One of the many #TMAexplains videos now live on YouTube that Michael has written, edited, or voiced.

OF ARCHITECTS AND ECCENTRICITY 

As a frazzled grad student in London, I frequented Sir John Soane’s Museum for jolts of much-needed inspiration, never guessing I would someday work with the time-capsule museum. Something else I didn’t guess? That Joseph Gandy, Soane’s visionary draftsman, played a leading role in the great architect’s life, practice, and legacy—more creative partner than protégé. On Gandy’s 250th birthday, Apollo honors the brilliant but troubled protagonist of one of nineteenth-century England’s greatest design stories. (Apollo)
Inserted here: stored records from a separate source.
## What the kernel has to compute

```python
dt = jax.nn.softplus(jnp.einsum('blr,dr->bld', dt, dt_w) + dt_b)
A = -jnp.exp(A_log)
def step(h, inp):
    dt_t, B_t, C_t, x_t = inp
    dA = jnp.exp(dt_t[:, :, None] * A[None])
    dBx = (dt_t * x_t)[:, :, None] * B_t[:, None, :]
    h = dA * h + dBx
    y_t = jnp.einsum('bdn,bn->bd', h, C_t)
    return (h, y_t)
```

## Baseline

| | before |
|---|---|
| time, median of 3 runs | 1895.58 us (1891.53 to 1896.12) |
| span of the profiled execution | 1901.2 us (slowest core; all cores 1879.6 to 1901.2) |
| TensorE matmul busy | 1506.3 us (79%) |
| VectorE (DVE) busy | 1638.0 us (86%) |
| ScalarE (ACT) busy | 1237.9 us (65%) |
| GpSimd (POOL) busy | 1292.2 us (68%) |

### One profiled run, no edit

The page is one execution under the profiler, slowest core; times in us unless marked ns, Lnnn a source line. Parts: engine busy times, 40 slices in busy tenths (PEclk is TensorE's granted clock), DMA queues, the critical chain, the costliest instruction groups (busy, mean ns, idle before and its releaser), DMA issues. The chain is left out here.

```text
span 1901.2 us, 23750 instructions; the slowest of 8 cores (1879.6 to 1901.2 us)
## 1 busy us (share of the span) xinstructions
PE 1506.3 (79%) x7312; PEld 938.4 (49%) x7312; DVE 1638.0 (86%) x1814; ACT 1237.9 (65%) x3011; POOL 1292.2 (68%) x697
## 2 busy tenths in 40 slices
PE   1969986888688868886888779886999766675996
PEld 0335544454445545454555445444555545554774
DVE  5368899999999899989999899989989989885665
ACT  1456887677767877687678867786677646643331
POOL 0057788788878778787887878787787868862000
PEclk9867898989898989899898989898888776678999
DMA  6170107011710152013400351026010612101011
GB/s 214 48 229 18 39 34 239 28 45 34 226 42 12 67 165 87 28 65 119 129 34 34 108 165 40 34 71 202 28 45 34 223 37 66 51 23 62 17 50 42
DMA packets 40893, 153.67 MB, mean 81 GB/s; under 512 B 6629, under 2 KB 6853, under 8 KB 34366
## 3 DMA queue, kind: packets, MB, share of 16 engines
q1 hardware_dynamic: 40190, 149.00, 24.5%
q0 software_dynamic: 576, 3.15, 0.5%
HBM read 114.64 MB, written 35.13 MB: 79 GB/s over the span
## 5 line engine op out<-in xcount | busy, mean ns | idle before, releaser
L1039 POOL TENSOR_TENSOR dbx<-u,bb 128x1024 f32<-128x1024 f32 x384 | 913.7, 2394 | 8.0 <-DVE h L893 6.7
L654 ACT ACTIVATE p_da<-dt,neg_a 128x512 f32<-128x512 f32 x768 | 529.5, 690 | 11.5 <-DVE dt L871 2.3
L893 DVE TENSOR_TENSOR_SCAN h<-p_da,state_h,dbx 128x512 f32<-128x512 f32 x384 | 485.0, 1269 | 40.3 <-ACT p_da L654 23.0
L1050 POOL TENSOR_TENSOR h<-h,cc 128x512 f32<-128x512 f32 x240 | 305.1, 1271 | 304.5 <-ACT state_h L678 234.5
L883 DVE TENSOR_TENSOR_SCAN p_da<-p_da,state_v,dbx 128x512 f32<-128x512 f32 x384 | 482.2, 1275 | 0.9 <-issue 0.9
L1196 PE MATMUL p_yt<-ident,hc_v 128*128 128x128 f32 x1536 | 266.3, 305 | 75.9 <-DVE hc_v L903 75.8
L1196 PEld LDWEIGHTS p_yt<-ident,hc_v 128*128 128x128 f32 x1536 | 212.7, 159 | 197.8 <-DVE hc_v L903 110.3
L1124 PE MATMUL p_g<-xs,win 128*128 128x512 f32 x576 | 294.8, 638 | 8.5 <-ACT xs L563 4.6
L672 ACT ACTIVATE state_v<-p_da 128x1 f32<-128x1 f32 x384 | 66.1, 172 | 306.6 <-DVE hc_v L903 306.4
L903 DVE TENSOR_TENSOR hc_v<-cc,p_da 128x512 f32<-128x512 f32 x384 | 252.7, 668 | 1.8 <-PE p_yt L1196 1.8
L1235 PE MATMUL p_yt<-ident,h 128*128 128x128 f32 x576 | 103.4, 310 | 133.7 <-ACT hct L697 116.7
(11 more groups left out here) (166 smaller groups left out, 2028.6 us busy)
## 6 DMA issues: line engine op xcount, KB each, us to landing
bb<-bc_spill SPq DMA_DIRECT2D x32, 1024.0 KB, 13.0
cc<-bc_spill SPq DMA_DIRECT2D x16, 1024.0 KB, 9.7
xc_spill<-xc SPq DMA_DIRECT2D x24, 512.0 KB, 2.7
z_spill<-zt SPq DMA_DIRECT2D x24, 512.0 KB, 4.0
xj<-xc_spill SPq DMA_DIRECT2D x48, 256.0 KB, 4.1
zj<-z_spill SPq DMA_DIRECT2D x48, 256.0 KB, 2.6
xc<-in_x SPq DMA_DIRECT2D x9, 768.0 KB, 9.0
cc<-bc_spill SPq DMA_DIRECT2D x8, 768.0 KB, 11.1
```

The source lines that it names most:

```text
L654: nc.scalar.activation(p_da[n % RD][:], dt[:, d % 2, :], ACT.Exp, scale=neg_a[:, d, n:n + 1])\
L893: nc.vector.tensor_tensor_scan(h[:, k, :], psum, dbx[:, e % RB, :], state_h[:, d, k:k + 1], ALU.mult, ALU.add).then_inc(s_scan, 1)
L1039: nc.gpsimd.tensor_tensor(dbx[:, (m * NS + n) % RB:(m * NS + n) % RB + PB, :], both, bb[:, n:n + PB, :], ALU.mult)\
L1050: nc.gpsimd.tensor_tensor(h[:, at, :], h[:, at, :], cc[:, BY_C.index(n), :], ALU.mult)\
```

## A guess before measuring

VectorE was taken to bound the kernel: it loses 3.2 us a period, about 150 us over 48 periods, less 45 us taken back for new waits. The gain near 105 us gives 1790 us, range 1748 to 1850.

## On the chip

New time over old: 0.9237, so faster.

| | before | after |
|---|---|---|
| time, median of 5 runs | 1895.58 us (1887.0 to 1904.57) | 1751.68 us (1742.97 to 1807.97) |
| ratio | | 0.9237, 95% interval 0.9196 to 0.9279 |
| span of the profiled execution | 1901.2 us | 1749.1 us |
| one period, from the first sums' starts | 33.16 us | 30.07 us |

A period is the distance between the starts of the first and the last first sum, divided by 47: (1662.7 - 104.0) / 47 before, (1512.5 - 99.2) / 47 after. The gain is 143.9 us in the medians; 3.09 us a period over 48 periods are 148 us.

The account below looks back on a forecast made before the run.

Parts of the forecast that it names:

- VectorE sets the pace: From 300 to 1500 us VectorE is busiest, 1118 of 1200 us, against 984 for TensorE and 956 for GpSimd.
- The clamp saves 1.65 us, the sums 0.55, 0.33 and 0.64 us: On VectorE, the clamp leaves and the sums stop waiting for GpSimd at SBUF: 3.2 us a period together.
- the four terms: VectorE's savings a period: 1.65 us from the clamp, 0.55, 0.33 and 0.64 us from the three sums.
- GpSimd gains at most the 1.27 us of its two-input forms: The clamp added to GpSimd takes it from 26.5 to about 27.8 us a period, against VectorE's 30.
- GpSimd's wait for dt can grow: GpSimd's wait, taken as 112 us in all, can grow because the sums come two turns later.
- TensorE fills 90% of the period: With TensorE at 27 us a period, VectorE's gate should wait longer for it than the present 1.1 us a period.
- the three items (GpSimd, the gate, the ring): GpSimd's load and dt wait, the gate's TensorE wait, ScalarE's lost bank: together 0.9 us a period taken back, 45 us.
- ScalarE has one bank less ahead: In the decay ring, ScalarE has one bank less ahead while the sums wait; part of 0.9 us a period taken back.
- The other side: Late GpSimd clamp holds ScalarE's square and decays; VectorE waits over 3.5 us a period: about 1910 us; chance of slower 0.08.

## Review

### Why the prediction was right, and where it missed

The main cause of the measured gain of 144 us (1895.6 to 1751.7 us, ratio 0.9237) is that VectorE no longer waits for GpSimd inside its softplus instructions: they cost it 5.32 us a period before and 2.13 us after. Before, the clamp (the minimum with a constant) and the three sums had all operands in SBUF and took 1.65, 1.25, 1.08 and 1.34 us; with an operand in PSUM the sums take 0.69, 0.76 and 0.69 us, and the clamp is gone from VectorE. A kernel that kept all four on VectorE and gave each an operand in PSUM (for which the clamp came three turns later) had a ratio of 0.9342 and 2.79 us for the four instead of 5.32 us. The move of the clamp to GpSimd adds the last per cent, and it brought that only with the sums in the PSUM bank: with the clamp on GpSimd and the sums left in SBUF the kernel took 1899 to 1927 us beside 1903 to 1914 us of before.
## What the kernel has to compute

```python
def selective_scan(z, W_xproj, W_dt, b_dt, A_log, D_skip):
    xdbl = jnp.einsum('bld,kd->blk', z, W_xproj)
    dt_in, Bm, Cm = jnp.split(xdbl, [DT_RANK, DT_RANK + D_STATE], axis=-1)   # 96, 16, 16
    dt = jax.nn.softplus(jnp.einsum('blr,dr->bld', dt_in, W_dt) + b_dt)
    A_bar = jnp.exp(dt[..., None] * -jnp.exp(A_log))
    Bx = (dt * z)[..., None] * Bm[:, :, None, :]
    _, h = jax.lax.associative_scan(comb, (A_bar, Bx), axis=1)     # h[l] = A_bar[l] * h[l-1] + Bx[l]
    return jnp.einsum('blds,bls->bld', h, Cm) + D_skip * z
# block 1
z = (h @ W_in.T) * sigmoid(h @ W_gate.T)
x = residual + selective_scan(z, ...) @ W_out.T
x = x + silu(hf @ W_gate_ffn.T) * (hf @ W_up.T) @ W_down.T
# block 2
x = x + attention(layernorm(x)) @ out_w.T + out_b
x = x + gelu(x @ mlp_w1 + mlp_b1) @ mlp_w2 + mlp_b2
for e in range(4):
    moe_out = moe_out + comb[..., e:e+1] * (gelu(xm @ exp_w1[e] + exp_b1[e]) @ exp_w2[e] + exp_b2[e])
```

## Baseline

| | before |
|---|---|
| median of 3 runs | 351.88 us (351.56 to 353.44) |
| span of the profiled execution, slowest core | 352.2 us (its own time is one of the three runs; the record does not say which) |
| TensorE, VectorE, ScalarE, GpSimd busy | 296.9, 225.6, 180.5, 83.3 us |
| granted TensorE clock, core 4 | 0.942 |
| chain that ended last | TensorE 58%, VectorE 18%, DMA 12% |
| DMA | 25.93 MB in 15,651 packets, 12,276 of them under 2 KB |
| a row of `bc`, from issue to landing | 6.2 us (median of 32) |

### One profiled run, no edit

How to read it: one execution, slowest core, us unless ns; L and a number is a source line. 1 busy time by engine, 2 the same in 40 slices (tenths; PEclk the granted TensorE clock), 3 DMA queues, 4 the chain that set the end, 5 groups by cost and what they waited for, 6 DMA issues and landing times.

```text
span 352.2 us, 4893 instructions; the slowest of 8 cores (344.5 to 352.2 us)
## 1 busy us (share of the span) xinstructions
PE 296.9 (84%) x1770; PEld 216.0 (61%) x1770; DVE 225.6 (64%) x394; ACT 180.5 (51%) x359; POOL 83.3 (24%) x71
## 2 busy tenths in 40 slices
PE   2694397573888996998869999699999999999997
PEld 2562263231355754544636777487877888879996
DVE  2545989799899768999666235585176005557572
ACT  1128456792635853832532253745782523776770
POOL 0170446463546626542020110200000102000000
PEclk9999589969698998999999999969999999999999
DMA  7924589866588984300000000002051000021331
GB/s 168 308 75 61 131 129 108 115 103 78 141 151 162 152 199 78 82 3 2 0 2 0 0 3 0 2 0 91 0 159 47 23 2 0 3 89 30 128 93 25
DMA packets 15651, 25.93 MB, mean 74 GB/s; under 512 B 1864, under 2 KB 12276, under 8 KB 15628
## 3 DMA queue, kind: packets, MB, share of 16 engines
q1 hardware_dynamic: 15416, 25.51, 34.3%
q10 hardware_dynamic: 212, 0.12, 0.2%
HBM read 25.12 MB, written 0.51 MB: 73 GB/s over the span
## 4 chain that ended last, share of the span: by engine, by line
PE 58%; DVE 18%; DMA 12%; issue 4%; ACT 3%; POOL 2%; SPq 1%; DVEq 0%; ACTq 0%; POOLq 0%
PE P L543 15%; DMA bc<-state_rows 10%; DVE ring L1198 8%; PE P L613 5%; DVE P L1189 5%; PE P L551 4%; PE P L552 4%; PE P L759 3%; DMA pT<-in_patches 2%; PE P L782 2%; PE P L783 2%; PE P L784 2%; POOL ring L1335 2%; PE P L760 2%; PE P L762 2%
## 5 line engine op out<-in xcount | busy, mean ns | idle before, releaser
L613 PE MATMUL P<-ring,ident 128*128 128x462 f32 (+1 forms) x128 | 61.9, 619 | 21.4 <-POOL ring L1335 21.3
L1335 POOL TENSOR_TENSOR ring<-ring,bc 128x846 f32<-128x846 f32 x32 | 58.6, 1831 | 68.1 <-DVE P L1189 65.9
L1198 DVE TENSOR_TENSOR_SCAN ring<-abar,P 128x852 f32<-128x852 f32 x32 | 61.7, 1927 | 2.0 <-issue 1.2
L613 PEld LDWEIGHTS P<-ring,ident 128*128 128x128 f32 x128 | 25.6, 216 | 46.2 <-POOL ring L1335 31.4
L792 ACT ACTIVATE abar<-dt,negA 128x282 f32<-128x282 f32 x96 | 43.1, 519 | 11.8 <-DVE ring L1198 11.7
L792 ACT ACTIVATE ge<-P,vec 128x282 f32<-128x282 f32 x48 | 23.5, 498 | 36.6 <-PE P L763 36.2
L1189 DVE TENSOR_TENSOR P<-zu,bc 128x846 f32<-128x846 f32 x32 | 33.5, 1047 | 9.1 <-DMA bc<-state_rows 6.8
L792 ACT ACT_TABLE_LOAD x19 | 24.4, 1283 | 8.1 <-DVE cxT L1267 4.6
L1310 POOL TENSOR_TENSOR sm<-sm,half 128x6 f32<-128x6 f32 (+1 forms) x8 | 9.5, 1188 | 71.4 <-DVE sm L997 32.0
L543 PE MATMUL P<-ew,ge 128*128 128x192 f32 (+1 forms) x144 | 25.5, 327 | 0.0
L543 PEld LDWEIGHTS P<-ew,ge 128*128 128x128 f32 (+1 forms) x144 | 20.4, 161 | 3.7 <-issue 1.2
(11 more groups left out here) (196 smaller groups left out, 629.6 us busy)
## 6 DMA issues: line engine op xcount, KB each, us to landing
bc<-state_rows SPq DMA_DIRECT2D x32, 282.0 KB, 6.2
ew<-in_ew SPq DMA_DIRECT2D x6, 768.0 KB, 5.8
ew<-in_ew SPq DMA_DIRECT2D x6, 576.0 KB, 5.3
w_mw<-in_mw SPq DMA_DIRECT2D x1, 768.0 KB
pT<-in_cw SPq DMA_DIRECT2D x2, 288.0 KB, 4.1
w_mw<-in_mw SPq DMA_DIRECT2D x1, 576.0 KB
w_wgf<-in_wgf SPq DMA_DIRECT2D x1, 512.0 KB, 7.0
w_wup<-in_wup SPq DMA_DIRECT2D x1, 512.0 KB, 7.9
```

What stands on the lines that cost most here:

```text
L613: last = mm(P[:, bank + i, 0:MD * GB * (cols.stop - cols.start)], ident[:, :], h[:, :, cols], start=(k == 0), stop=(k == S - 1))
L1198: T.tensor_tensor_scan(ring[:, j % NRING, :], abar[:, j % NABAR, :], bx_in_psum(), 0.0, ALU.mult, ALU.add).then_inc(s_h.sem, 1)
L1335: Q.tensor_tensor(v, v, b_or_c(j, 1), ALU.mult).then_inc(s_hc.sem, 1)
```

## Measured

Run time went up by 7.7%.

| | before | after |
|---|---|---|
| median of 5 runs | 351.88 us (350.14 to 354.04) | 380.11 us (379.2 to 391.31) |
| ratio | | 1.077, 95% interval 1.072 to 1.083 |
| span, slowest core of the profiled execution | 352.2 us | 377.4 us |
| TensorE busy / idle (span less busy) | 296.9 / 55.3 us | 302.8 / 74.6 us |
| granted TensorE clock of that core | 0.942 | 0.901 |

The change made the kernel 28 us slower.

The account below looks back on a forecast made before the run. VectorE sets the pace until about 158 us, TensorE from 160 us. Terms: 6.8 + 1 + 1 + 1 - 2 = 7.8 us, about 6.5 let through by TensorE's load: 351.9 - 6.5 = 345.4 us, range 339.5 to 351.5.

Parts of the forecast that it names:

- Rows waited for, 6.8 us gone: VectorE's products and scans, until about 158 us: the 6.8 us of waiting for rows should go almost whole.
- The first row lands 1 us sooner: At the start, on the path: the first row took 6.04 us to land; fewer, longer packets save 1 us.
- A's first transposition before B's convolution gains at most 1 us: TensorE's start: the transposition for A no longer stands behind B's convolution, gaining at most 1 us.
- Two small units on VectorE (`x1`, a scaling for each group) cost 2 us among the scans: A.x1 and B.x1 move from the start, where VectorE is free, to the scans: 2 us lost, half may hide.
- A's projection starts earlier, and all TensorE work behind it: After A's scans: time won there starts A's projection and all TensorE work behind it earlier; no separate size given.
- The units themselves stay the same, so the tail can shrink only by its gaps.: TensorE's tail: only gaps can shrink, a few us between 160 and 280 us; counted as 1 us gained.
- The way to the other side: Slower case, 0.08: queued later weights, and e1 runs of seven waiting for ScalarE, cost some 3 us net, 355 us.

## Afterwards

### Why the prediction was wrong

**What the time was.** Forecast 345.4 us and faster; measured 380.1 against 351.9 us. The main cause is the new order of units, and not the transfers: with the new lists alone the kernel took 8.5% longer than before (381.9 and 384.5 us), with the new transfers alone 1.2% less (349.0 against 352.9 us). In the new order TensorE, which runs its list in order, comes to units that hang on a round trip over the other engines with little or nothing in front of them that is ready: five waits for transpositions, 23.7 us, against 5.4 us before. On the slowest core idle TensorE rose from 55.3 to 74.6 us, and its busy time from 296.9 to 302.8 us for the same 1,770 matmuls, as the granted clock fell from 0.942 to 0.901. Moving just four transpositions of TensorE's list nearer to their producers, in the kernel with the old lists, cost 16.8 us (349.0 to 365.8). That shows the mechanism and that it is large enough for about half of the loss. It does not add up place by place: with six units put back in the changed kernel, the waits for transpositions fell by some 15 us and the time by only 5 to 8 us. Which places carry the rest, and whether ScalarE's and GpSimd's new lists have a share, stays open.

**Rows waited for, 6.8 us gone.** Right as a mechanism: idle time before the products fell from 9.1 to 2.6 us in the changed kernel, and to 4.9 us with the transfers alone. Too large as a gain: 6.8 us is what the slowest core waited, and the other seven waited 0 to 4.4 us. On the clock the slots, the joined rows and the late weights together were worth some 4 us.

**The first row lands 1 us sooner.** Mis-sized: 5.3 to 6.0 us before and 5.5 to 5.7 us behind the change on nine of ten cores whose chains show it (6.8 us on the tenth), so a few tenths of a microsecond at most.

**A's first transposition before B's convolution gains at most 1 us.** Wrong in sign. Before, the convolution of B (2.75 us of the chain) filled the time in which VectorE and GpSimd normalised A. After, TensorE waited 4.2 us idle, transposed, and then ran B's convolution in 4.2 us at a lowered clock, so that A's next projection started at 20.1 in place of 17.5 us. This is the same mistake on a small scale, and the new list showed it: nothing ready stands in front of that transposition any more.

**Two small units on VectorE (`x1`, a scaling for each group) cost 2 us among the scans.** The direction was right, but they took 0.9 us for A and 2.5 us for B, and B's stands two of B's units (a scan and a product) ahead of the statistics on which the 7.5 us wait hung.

Behind the nondescript facade of Cosmic House, a few miles from the Soane Museum, architect Charles Jencks undertook a rather Soanean project from 1978 to 1985, transforming his own home into a richly expressive rejoinder to hardline modernism, the dominant style of the day. With the postmodern landmark debuting as a house museum this week, Edwin Heathcote asks in the Financial Times: “Can a house embody the personality, the conviviality, and the wit of its designer/client beyond their lifetime?” If the Soane Museum is any indication, the answer is a resounding yes. Oliver Wainwright’s coverage in the Guardian provides more perspective still on London’s next great house museum. (Financial Times/Guardian)

Closer to home, the Daily Beast tells the story of the beloved “mud-colored Palladian masterpiece” that is the Redwood Library in Newport, Rhode Island, and the building’s Tory architect, who has been largely forgotten by (reflexively patriotic) American history. Like Gandy, Peter Harrison didn’t meet a happy end, but his work lives on in the jewel box library, “undoubtedly more plain than its neighbors, and smaller,” and all the more loveable for these qualities. (Daily Beast)


ANCIENT INTERREGNUM 

If “the past is a foreign country,” as L. P. Hartley wrote, Ancient Egypt might as well be another planet. Yet much of its material culture is with us today. And just like your shoes, or a strand of hair, animal mummies subjected to scientific analysis can yield new insights . . . despite their advanced age. If you’ve seen our new #TMAexplains video on why period films are so colorful all of a sudden, you may not be surprised to learn that mummies were far more vivid and complex—visually, semiotically, spiritually—than previously thought. As Hyperallergic reports: “Color reconstruction is important not only to revivifying our reimagination of the past, but also to decoding the complex lexicon spoken by both the absence and the addition of colored patterns in the ancient world.” (Hyperallergic)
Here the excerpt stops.